Шрифт:
Интервал:
Закладка:
Произошла какая-то размолвка в Вятке с одним из близких людей в ссылке — с Марией Егоровной Селенкиной. Обидно и горько оттого, что все так обернулось. Она укоряла Павленкова за скаредность, за то, что он мало платил в ту пору Николаю Николаевичу Блинову, который помогал ему. Не раз потом вспоминал он ее слова, когда строил свои денежные взаимоотношения с авторами и сотрудниками издательства… Старался быть крайне щепетильным и в размерах оплаты, и в соблюдении сроков выдачи гонораров, авансов писателям и авторам. Нельзя допустить, чтобы еще кто-нибудь подумал о нем так, как в тот далекий день Мария Егоровна.

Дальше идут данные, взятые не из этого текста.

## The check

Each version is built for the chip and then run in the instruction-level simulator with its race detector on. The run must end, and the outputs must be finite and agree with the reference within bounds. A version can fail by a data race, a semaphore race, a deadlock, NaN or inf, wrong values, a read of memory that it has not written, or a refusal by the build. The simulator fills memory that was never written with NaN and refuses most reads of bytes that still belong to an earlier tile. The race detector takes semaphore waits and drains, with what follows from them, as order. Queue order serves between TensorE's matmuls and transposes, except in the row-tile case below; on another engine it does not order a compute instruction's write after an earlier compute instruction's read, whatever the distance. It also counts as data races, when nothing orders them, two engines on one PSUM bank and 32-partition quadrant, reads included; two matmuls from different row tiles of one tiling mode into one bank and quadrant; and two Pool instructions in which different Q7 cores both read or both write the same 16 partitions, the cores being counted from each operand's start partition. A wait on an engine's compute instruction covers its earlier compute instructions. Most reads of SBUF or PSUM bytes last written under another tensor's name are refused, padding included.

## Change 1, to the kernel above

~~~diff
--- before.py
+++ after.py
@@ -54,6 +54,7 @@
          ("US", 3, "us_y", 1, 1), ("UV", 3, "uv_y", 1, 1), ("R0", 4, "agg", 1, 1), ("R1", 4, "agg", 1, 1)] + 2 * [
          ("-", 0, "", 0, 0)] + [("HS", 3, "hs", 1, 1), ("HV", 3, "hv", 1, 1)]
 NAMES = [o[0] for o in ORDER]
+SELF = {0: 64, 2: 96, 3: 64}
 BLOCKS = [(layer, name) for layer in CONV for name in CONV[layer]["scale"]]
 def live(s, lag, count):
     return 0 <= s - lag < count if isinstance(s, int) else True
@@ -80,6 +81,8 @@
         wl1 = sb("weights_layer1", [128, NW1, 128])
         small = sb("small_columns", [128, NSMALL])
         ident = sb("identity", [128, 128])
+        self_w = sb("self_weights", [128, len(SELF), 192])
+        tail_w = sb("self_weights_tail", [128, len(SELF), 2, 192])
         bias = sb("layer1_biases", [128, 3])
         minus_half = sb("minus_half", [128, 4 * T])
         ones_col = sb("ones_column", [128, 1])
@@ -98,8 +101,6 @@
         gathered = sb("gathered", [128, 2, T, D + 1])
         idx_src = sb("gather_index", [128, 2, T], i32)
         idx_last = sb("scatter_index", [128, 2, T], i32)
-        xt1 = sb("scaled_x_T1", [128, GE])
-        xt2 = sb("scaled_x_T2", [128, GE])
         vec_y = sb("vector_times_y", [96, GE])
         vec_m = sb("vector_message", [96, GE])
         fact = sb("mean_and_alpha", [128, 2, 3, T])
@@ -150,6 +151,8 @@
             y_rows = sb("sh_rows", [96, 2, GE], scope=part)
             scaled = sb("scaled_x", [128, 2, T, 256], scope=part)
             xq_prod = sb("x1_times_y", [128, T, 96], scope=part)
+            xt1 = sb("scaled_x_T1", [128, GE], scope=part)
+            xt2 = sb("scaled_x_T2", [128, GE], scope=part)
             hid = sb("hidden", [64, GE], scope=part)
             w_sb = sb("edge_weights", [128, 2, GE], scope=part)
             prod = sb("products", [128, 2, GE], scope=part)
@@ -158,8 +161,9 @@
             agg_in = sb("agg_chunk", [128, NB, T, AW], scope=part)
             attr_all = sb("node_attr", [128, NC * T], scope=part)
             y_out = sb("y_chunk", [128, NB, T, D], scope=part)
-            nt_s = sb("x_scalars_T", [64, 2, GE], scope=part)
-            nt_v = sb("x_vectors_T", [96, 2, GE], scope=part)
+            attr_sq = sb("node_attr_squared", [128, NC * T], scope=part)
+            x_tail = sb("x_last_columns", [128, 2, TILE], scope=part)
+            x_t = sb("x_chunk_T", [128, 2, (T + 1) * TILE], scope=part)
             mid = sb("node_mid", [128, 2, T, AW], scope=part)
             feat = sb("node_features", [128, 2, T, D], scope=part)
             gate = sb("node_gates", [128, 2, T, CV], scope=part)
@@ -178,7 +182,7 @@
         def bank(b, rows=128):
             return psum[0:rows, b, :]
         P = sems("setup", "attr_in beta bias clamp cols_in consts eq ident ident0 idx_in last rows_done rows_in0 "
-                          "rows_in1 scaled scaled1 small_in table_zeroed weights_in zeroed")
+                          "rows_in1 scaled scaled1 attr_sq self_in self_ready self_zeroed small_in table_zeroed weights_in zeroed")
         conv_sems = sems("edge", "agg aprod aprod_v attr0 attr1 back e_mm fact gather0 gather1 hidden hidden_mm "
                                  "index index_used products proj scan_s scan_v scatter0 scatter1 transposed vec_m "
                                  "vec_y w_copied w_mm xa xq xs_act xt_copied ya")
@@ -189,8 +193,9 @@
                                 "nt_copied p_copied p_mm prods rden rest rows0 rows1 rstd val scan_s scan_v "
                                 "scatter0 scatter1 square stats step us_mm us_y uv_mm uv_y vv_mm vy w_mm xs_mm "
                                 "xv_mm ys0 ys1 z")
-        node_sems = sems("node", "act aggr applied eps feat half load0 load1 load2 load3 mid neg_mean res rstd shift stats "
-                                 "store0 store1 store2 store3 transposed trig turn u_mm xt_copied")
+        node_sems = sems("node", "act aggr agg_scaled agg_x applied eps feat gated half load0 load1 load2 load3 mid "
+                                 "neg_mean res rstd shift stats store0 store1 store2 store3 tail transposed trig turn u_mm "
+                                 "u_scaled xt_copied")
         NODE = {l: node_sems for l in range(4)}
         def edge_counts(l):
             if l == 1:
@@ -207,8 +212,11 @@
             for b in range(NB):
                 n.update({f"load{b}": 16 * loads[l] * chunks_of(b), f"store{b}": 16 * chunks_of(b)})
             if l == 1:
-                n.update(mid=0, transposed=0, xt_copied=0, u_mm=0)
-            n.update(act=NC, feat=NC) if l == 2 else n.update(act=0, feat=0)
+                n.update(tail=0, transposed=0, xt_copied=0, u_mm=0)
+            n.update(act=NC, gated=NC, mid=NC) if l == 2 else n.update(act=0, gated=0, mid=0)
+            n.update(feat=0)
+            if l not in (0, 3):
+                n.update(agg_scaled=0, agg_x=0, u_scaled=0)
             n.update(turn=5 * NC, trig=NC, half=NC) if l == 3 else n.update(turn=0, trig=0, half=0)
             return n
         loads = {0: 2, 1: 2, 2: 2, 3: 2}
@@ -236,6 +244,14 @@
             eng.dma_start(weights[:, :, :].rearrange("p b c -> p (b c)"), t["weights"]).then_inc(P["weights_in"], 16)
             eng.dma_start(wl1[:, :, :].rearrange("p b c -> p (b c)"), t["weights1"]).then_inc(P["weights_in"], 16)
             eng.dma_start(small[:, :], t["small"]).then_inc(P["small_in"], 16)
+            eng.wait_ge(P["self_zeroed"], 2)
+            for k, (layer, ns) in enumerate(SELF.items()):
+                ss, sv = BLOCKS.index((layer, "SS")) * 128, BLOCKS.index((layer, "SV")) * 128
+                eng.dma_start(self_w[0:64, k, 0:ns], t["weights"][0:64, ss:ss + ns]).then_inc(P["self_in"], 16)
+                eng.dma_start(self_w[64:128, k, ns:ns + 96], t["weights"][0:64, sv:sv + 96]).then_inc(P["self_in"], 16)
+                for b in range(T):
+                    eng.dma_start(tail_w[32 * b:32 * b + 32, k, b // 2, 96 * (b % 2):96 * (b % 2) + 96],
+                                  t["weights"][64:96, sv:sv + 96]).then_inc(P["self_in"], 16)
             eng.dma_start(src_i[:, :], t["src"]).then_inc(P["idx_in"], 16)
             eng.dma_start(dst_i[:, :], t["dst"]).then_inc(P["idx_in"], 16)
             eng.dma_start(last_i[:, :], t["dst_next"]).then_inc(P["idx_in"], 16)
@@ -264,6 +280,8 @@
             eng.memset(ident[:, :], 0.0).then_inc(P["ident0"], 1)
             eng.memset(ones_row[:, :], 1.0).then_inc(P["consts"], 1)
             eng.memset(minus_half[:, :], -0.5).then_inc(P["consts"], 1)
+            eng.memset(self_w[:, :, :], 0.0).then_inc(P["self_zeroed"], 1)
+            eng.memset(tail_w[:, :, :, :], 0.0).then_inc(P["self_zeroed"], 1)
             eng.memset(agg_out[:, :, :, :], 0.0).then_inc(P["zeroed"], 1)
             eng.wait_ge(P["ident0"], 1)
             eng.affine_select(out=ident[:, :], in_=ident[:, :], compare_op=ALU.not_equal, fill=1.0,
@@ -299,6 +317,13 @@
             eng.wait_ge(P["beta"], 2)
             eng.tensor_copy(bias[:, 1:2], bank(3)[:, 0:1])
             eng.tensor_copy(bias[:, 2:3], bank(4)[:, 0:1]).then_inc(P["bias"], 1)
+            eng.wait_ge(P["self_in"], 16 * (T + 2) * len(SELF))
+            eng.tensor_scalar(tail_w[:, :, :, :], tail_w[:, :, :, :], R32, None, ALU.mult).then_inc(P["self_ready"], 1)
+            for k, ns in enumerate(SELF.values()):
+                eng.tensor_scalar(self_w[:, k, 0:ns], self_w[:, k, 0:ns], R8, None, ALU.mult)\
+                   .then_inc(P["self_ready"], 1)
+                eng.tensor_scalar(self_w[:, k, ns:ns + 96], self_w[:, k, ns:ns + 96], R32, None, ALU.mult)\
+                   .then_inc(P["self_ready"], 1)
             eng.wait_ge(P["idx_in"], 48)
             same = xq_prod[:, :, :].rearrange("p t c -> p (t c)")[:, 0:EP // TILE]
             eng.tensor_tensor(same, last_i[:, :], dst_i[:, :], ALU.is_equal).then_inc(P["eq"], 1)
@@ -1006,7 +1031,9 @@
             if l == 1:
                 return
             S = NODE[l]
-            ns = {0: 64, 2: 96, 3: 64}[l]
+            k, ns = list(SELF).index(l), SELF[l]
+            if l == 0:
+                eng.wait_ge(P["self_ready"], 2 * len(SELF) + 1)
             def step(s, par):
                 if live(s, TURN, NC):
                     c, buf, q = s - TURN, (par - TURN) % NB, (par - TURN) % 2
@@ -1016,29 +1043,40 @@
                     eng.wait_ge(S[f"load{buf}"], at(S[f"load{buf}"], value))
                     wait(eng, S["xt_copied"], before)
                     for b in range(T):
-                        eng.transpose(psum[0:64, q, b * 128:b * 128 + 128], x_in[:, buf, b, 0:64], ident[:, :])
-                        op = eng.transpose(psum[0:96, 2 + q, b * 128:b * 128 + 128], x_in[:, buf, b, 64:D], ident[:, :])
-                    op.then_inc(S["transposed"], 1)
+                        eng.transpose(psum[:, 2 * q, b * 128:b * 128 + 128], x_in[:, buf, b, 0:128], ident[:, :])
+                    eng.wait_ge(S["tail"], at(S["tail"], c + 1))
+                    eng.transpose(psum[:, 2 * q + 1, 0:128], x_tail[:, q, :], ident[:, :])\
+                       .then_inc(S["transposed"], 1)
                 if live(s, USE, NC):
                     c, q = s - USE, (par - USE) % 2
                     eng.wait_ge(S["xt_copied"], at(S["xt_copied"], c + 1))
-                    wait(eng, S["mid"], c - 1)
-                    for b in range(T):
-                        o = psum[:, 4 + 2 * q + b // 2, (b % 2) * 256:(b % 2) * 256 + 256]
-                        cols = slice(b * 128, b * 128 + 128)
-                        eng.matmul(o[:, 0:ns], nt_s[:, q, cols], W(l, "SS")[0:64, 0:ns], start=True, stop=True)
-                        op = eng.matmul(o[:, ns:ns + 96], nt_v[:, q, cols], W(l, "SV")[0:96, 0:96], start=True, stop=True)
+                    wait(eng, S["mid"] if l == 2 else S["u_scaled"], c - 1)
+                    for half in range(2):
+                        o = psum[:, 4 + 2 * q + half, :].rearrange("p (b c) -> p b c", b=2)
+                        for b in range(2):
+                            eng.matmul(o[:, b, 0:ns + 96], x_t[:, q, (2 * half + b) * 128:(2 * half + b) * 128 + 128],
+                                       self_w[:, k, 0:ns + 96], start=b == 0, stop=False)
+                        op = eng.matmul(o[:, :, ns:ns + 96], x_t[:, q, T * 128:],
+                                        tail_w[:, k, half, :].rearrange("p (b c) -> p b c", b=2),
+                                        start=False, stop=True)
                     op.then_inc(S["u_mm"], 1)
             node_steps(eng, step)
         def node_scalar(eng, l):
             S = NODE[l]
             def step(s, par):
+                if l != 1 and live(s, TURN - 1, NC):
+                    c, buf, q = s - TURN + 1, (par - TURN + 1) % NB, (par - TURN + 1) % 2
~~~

Конечно, бывали случаи, когда допускались сбои, возникали недоразумения. Но каждый раз, несмотря даже на имевшиеся причины, объясняющие допущенную неаккуратность, Павленков считал своим долгом принести извинения за задержку оплаты, тут же снять проблему. 23 июня 1893 года, в самый разгар сражения издателя с московской цензурой за выход биографии Кромвеля в серии «Жизнь замечательных людей», Флорентий Федорович писал Р. И. Сементковскому: «Задержка произошла отчасти по случаю переезда моего на дачу в Царское (Магазинная улица, д. 47, дом. Алмазова), отчасти же вследствие суматохи, вызванной историей с “Кромвелем”. Завтра Вам будет послано 200 рублей».

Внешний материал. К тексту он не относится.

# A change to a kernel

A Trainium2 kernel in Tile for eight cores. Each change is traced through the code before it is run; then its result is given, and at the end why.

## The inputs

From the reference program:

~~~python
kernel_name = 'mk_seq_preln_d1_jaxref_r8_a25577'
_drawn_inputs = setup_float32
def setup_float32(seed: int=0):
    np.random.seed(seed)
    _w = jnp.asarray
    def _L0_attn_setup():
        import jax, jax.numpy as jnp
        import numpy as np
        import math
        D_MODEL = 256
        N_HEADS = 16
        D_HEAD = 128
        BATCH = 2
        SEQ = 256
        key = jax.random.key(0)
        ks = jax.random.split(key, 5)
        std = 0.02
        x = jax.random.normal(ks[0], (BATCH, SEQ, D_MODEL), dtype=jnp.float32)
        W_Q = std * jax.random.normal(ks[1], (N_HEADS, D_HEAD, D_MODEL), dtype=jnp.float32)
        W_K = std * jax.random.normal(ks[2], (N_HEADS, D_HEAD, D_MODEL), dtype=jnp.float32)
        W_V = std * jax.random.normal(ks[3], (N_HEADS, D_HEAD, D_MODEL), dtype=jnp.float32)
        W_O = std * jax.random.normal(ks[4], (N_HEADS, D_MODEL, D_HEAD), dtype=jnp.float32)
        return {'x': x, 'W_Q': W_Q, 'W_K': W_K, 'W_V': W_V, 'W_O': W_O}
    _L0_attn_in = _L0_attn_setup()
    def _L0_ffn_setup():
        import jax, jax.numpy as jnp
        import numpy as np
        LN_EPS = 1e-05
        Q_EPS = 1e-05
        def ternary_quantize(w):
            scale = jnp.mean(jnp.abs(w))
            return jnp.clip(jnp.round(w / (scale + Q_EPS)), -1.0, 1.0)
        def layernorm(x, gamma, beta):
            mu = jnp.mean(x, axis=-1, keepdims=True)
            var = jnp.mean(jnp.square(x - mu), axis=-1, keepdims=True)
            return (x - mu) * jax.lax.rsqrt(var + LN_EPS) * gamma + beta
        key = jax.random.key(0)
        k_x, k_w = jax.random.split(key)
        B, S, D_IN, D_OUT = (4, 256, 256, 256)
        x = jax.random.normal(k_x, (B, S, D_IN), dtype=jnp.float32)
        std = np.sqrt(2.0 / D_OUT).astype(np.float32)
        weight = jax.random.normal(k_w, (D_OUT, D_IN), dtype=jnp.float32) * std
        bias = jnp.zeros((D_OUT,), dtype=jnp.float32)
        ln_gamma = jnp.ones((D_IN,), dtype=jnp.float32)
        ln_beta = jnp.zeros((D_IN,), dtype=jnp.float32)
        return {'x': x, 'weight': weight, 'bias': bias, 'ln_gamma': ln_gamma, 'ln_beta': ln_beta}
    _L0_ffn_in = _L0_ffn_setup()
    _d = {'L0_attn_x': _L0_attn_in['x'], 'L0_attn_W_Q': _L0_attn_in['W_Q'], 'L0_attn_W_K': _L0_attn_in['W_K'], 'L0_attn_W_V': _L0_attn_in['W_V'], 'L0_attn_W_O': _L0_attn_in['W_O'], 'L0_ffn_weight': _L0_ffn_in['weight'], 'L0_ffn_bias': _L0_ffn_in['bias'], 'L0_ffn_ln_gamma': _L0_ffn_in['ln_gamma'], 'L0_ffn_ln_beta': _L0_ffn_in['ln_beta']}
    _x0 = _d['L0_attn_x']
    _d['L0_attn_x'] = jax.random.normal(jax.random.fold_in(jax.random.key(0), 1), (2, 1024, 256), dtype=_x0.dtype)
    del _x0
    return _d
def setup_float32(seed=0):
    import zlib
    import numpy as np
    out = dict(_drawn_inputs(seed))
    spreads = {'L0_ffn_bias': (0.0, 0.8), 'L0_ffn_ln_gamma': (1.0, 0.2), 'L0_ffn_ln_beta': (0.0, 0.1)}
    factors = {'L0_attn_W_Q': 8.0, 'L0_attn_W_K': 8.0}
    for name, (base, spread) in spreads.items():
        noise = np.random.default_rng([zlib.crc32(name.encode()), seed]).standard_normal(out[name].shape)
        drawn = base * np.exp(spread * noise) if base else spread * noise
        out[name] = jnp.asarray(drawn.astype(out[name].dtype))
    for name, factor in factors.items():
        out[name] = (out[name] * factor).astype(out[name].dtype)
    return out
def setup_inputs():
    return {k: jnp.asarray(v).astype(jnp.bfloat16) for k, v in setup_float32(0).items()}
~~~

В этом отношении авторитет Павленкова в писательской среде был безукоризненным. То ли потому, что не пытался ущемлять гонорарами, то ли своей деловитостью: если предложил условия, то это уже все продумано до последней точки и за данными словами не следует искать никаких уловок, рассчитанных на то, чтобы ввести автора в заблуждение. Поэтому, если тот или иной писатель решал установить сотрудничество с другим издателем, то считал своим нравственным долгом обязательно поставить в известность Флорентия Федоровича. Так было, к примеру, с П. В. Засодимским.
11 мая 1888 года тот объяснялся с Павленковым, поскольку решил выпустить свои «Задушевные рассказы» новым изданием у другого издателя. «…Я очутился в положении очень неприятном, — писал он Павленкову. — Не сказать Вам о своих переговорах с Девриелем — значило, что я как будто бы искал, помимо Вас, другого, лучшего для себя издателя (детских рассказов). Молчал, значит, — было неудобно. Говорить было еше неудобнее, поэтому я предпочел молчать. Если бы я заговорил с Вами об этом предмете, то можно было бы подумать, что я вымогаю, насилую, что я как будто хочу сказать: “Издавайте! А то вот г. Девриель желает купить у меня рассказы!” Меня всегда глубоко возмущают подобные насилия в частных делах — и вот почему я, решительно, не мог говорить с Вами об этом деле. Случись опять такая же история, — и я опять поступил бы так же точно».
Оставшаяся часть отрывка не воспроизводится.